Sukses

Jadi Maskot Peparnas 2024, Kebo Bule Kyai Slamet Bukan Hewan Biasa

Kebo Bule Kyai Slamet selalu menjadi garda terdepan dalam peringatan malam 1 Suro, maskot Peparnas 2024 terinspirasi dari hewan ini.

Liputan6.com, Surakarta - Maskot Pekan Paralimpiade Nasional (Peparnas) 2024 Kebo Bule Kyai Slamet memiliki sejarah panjang bagi Keraton Solo Hadiningrat. Bukan hewan biasa, kebo bule dinilai memiliki berbagai keistimewaan.

Menurut Ketua Lembaga Dewan Adat (LDA) Keraton Kasunanan Surakarta Gusti Moeng Koes Moertiyah, kebo bule adalah hadiah dari Bupati Ponorogo untuk Paku Buwono II pada 1740.

Kebo Bule Kyai Slamet disebut bisa mengerti perkataan manusia. Dulu, Kebo bule itu kerap merusak tanaman padi warga. Namun, ketika diingatkan untuk tidak merusak lagi, kebo tersebut menurut.
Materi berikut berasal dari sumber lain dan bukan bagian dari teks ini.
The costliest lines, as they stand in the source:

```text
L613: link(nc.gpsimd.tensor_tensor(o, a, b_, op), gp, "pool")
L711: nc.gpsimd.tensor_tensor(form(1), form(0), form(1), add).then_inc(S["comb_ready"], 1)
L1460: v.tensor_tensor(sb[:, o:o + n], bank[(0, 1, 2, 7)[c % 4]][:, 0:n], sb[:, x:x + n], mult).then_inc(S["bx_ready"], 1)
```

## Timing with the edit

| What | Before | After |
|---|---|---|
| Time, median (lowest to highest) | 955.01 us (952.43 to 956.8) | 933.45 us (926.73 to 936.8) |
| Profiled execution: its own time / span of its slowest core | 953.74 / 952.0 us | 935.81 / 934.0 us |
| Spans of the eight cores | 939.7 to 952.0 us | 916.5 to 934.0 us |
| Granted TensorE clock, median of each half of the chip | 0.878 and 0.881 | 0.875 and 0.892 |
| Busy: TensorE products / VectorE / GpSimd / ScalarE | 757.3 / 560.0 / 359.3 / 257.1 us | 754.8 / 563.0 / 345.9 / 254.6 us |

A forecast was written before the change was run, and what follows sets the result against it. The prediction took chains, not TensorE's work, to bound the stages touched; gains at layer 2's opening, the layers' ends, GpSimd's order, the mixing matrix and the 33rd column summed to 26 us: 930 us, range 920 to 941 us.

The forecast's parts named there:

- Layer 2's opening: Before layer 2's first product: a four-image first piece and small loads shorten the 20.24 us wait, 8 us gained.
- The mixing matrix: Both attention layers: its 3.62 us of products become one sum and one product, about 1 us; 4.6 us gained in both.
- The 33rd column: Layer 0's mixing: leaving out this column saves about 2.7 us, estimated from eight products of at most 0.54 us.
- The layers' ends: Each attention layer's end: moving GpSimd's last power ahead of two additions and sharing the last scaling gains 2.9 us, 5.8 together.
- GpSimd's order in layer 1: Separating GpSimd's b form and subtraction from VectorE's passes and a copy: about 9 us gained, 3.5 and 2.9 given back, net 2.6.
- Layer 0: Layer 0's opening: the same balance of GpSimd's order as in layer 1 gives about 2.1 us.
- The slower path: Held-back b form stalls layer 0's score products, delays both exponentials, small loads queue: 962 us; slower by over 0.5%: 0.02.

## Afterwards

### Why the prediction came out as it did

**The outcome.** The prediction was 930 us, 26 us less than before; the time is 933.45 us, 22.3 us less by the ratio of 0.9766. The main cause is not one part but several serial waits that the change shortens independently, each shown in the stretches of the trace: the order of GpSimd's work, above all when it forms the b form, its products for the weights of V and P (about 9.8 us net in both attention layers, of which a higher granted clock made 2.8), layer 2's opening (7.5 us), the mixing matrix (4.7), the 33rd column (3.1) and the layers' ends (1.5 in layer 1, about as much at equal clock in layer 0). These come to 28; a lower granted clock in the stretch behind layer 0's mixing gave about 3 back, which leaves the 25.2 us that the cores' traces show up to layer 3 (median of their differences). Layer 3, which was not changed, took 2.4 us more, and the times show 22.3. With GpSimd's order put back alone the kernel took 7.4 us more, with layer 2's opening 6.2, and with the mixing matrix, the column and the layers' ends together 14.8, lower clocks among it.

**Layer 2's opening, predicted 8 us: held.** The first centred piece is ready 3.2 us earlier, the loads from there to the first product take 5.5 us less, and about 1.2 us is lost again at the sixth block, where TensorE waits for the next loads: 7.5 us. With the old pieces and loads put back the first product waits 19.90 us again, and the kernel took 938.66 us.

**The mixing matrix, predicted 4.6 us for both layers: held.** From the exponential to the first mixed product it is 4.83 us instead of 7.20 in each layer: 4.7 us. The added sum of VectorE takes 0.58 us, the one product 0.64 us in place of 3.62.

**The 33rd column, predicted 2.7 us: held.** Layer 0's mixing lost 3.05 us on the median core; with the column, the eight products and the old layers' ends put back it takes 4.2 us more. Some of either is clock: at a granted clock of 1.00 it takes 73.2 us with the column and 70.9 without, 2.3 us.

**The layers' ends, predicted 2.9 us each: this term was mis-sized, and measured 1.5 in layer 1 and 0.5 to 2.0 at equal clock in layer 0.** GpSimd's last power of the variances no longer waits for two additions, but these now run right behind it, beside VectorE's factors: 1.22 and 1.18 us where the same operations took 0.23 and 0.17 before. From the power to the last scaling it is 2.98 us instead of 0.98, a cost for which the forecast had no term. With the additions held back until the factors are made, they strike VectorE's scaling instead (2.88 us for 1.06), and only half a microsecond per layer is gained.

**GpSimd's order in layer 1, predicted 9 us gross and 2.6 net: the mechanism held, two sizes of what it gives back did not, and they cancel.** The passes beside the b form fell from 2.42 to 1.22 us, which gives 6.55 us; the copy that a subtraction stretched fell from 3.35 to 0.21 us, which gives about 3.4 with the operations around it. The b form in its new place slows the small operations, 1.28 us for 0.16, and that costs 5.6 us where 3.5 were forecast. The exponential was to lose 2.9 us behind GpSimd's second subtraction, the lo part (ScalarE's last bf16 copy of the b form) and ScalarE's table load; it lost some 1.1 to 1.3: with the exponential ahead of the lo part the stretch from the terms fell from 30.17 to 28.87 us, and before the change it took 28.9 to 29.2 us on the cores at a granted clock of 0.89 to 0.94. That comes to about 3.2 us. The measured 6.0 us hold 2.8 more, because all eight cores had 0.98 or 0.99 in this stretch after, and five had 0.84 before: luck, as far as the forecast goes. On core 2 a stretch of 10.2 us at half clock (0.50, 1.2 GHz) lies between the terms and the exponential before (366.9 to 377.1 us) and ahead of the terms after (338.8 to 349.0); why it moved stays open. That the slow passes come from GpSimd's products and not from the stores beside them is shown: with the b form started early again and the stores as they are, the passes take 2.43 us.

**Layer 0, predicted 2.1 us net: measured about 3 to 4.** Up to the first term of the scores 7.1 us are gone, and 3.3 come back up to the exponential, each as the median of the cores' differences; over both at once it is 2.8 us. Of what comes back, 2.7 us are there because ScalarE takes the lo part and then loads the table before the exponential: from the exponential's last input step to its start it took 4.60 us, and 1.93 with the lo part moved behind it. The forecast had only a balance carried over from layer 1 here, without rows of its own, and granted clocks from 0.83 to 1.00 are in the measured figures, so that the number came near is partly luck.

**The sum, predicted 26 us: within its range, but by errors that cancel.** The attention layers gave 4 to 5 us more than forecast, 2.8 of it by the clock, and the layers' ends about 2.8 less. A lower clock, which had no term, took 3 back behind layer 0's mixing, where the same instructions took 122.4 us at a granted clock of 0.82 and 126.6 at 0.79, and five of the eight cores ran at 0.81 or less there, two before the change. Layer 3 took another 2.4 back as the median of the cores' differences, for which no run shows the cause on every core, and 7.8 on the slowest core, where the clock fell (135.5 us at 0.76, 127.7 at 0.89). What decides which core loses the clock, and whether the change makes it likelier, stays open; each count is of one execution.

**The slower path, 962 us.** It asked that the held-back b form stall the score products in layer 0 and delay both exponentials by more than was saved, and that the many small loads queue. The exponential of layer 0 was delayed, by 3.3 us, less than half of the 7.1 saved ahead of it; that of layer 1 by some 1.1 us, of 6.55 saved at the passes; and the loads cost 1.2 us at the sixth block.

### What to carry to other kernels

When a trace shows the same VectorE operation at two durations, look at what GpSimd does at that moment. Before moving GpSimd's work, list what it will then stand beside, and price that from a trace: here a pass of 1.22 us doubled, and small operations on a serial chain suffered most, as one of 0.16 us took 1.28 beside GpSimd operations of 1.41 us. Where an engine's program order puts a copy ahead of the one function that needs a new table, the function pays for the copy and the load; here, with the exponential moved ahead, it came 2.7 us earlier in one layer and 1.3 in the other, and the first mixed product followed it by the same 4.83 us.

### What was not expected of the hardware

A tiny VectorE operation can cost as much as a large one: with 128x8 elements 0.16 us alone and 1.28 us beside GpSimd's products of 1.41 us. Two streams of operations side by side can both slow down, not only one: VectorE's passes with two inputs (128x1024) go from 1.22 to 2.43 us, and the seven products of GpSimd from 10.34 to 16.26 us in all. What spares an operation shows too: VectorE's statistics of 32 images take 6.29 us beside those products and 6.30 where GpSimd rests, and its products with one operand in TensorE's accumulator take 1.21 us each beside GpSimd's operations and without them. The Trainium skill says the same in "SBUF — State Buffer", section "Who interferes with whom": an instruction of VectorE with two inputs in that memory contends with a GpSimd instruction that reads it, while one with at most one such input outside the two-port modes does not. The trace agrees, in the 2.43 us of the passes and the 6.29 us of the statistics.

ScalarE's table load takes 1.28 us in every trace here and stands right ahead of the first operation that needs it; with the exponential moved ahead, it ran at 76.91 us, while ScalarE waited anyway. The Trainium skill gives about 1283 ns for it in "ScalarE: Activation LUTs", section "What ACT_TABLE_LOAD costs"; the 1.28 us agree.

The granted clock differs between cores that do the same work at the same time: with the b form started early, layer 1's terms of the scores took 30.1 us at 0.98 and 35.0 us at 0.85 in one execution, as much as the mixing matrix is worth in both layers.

“Kebo ini kalau diajak ngomong bisa, ‘jangan ngerusak ya Kyai, kalau mau makan atau minum ke rumah saja’ dia ngerti, dia datang ke rumah,” kata Gusti Moeng kepada Health Liputan6.com saat ditemui di Keraton Hadiningrat Surakarta, Sabtu (12/10/2024).
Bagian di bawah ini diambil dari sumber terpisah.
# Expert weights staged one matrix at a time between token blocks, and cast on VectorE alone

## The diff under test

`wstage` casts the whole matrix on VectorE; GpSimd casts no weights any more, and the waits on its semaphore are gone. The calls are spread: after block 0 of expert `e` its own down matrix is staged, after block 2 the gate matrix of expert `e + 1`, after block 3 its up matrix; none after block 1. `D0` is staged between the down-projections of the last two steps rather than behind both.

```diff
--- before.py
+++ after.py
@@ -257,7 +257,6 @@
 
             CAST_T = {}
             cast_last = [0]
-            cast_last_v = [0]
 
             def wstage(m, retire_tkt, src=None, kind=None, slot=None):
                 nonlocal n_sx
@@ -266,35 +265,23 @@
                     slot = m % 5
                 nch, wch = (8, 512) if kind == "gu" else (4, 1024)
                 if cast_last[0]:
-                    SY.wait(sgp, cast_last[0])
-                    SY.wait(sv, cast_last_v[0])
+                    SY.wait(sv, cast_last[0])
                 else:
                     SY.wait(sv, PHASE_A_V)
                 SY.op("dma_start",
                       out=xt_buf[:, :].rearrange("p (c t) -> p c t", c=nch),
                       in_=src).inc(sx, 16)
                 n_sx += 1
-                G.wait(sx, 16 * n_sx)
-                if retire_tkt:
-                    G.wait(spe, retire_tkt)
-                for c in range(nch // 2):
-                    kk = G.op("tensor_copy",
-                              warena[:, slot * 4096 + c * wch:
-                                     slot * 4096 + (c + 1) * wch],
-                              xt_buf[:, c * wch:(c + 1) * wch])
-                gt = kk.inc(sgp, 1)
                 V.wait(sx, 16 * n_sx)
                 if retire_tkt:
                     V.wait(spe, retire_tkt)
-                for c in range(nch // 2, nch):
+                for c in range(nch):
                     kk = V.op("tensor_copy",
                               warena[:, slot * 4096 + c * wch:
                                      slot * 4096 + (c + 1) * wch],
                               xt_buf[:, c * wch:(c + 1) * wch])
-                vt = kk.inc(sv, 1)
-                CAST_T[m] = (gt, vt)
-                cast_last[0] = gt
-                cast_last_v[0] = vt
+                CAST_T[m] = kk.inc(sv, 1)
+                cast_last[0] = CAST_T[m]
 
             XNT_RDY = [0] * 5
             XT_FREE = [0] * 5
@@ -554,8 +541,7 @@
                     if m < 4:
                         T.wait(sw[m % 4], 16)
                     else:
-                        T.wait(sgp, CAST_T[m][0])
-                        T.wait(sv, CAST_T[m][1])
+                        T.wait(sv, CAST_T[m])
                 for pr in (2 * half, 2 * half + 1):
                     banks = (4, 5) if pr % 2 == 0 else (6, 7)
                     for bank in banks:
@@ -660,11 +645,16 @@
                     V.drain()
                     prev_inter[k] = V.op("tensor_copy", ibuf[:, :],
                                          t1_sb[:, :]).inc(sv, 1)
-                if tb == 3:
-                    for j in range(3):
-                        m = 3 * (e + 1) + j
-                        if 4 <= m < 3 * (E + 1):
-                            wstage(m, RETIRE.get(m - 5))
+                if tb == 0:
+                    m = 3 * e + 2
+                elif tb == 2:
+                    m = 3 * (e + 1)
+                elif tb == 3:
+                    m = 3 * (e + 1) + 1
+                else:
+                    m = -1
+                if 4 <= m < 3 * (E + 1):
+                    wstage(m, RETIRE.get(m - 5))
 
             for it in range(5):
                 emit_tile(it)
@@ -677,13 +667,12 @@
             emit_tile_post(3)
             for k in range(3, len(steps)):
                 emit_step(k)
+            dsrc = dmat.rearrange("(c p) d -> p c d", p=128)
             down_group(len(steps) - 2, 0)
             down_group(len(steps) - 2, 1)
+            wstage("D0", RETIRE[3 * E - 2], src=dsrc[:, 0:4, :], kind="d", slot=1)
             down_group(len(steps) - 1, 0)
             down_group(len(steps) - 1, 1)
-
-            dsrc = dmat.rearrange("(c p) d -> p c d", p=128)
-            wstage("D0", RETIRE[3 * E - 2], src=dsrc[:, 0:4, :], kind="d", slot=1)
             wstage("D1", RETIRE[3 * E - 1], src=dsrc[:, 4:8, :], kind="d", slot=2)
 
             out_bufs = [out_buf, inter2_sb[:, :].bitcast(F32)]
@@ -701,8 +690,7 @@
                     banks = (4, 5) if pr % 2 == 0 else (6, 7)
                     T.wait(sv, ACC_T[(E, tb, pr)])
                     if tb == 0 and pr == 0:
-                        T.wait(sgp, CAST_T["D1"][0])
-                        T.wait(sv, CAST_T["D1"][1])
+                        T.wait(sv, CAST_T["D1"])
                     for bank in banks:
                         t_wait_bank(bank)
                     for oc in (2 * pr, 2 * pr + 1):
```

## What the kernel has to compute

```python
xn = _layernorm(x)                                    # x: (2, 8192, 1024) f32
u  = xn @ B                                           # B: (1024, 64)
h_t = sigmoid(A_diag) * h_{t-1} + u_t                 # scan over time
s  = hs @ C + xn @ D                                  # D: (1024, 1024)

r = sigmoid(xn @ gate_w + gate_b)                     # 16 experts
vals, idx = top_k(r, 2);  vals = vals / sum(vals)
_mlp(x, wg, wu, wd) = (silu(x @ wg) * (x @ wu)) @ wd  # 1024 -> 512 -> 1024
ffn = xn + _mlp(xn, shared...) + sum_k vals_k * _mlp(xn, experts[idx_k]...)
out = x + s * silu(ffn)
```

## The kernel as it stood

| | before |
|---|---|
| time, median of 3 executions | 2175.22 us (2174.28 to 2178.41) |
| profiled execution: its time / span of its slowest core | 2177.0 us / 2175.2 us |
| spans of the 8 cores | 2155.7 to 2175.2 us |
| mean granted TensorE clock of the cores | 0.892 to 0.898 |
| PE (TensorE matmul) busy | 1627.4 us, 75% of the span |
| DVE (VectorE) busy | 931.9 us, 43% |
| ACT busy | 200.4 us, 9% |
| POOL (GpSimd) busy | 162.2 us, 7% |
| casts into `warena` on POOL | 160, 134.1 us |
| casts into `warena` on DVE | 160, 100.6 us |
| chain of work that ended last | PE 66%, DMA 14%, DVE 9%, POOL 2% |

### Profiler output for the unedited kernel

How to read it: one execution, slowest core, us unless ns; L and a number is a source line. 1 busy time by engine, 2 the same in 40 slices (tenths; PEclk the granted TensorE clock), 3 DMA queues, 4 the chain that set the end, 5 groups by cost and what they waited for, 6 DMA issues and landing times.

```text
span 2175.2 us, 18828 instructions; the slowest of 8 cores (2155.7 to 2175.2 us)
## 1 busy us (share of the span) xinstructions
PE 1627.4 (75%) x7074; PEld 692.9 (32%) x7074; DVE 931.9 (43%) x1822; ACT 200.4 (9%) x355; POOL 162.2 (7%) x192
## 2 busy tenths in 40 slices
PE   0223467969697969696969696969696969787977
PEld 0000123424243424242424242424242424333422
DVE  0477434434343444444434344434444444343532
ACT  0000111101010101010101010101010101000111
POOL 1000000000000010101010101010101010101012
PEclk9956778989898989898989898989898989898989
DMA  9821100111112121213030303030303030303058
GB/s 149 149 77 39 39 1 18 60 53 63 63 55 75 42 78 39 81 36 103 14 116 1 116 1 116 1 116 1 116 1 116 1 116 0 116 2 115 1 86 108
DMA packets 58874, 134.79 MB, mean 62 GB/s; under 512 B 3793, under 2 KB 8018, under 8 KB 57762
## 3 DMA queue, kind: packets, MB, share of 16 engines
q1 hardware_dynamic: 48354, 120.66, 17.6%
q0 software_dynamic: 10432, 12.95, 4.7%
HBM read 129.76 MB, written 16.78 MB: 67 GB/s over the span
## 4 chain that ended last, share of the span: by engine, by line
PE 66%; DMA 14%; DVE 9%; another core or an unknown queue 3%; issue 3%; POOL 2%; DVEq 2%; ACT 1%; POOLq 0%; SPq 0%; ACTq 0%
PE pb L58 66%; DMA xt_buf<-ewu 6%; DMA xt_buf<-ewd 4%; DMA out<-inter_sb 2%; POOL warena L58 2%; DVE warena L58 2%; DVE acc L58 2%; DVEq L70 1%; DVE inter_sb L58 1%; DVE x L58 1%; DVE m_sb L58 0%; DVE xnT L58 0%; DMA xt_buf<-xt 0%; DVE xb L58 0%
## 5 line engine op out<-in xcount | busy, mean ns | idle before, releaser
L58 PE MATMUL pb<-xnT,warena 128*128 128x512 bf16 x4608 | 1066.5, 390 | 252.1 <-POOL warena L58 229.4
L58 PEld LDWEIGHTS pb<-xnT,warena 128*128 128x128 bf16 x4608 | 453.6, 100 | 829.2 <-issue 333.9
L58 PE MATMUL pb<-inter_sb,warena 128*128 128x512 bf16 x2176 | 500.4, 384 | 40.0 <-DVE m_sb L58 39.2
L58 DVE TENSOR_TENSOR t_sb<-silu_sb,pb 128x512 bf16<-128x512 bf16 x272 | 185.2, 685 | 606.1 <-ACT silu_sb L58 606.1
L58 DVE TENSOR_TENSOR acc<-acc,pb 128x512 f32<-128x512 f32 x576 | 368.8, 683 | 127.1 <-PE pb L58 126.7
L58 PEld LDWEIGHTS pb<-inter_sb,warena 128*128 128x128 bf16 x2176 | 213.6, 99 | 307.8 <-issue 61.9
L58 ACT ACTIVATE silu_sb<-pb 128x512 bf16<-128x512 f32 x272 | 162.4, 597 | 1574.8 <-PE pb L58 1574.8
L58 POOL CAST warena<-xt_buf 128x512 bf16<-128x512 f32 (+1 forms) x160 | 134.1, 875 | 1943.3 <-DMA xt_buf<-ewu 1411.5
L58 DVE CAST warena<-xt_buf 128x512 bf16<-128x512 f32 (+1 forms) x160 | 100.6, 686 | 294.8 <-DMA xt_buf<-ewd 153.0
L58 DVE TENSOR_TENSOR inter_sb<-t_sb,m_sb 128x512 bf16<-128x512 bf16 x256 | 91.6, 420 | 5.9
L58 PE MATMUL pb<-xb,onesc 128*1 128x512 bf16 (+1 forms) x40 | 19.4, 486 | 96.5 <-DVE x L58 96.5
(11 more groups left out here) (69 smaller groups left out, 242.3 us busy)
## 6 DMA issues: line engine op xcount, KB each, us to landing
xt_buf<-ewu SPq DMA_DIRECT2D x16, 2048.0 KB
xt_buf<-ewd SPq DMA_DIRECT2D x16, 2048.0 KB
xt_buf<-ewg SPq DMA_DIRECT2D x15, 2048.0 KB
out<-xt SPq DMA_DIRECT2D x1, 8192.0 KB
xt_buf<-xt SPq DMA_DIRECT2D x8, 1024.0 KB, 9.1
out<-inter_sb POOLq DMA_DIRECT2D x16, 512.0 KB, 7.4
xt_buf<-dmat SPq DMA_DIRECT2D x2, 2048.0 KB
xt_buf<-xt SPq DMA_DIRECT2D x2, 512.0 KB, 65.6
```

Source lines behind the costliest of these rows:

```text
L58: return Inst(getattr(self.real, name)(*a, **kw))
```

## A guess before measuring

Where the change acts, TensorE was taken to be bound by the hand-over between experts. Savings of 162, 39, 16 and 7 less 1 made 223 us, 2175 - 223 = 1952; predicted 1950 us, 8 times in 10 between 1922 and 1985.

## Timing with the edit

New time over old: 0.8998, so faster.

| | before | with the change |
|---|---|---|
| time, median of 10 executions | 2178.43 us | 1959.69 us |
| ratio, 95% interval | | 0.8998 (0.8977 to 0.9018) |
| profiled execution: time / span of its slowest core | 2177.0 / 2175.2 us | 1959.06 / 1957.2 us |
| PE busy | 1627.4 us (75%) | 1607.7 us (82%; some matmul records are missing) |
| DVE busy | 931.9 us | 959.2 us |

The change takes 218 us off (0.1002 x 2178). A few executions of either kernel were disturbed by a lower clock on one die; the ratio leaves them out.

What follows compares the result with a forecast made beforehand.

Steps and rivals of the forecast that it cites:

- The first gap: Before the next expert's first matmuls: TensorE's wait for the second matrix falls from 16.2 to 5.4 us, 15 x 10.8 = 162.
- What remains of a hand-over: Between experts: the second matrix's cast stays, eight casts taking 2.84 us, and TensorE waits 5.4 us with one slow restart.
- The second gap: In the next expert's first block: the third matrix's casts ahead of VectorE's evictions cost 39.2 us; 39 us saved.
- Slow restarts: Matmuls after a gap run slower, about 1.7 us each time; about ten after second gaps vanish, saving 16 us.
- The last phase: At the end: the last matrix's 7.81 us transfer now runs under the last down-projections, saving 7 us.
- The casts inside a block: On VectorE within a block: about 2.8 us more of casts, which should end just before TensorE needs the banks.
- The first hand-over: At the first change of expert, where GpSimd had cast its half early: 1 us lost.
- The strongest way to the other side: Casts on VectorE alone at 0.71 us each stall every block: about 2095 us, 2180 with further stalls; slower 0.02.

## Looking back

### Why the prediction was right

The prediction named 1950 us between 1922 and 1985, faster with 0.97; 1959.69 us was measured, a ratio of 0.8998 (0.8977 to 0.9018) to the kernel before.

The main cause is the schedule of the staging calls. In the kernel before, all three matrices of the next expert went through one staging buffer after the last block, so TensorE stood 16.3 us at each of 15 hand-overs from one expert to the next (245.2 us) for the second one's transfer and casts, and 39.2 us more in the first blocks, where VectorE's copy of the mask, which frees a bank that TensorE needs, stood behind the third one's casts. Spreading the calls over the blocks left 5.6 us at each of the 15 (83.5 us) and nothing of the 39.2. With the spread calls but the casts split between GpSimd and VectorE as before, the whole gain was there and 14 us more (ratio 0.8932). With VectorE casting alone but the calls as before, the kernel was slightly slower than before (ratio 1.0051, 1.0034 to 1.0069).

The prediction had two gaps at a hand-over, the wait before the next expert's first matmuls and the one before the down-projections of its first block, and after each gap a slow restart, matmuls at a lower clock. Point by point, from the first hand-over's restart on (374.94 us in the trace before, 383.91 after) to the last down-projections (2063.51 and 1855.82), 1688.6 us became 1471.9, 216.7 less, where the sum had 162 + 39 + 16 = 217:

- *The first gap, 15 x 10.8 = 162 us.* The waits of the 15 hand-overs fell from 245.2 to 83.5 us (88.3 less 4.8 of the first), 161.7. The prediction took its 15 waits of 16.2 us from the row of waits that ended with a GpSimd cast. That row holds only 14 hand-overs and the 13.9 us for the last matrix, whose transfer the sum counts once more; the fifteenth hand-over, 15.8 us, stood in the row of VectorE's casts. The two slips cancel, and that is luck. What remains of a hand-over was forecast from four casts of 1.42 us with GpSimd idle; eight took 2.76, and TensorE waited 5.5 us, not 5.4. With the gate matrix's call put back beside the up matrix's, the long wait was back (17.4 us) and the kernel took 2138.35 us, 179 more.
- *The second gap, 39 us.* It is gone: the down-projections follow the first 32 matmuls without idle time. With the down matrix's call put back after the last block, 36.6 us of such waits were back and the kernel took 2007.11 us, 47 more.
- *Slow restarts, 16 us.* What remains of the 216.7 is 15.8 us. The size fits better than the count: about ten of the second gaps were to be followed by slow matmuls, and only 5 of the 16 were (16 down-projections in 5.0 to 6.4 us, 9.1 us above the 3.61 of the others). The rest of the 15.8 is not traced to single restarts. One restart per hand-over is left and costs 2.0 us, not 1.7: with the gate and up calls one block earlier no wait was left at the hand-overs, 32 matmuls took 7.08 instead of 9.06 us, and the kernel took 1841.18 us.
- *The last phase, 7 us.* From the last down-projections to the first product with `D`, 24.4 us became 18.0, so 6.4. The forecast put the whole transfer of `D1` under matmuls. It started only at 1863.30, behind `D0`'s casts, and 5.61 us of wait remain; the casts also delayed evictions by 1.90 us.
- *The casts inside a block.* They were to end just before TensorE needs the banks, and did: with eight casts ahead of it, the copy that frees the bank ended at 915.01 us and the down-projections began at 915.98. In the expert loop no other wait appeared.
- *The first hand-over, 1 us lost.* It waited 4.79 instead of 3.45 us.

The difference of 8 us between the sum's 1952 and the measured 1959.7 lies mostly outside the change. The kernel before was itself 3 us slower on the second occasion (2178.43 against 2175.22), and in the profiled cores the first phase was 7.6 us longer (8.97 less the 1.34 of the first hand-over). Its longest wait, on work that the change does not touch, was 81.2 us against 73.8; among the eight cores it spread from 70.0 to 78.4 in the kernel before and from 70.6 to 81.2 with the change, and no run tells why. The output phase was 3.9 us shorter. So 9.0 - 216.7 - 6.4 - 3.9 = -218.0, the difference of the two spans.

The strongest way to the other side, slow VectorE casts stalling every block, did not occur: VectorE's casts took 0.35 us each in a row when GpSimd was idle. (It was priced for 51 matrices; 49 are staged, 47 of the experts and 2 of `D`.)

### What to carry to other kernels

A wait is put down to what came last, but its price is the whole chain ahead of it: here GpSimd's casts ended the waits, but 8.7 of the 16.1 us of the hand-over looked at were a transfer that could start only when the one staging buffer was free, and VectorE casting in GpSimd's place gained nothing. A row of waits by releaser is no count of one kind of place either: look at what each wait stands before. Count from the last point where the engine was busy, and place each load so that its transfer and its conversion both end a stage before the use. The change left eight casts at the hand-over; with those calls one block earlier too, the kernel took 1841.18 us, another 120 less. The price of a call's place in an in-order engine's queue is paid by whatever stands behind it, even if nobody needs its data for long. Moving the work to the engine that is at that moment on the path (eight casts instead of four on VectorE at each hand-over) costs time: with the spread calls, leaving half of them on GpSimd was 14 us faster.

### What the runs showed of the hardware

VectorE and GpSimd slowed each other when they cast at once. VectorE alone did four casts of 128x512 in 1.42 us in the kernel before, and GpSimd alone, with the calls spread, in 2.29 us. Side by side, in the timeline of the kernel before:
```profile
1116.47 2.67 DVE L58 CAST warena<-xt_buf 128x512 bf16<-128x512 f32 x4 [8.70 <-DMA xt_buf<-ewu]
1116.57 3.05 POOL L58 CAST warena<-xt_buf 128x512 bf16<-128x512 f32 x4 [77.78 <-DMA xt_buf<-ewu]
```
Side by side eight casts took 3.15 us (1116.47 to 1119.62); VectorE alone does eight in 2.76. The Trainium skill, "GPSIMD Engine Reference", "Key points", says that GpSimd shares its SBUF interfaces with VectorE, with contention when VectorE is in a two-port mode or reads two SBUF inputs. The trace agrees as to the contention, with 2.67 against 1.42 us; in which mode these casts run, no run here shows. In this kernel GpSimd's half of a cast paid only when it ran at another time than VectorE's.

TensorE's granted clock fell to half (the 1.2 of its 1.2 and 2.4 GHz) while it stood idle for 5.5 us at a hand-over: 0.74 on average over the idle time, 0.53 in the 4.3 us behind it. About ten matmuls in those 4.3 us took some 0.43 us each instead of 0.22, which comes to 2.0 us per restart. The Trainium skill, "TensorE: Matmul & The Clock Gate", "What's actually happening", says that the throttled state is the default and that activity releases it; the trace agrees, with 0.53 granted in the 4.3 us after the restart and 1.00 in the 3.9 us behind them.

Secara sederhana, kebo bule adalah kerbau yang memiliki warna putih dan perpaduan merah muda. Kerbau ini hidup berkelompok dan di antara kelompok itu ada satu yang disebut sebagai Kyai Slamet.

Setiap generasi, ada yang meneruskan gelar Kyai Slamet. Artinya, jika kebo bule Kyai Slamet mati, maka kebo bule lain akan meneruskan posisinya. Penentuan kebo bule yang menyandang gelar Kyai Slamet selanjutnya biasanya terlihat dari ciri-ciri yang dapat terlihat oleh pihak Keraton.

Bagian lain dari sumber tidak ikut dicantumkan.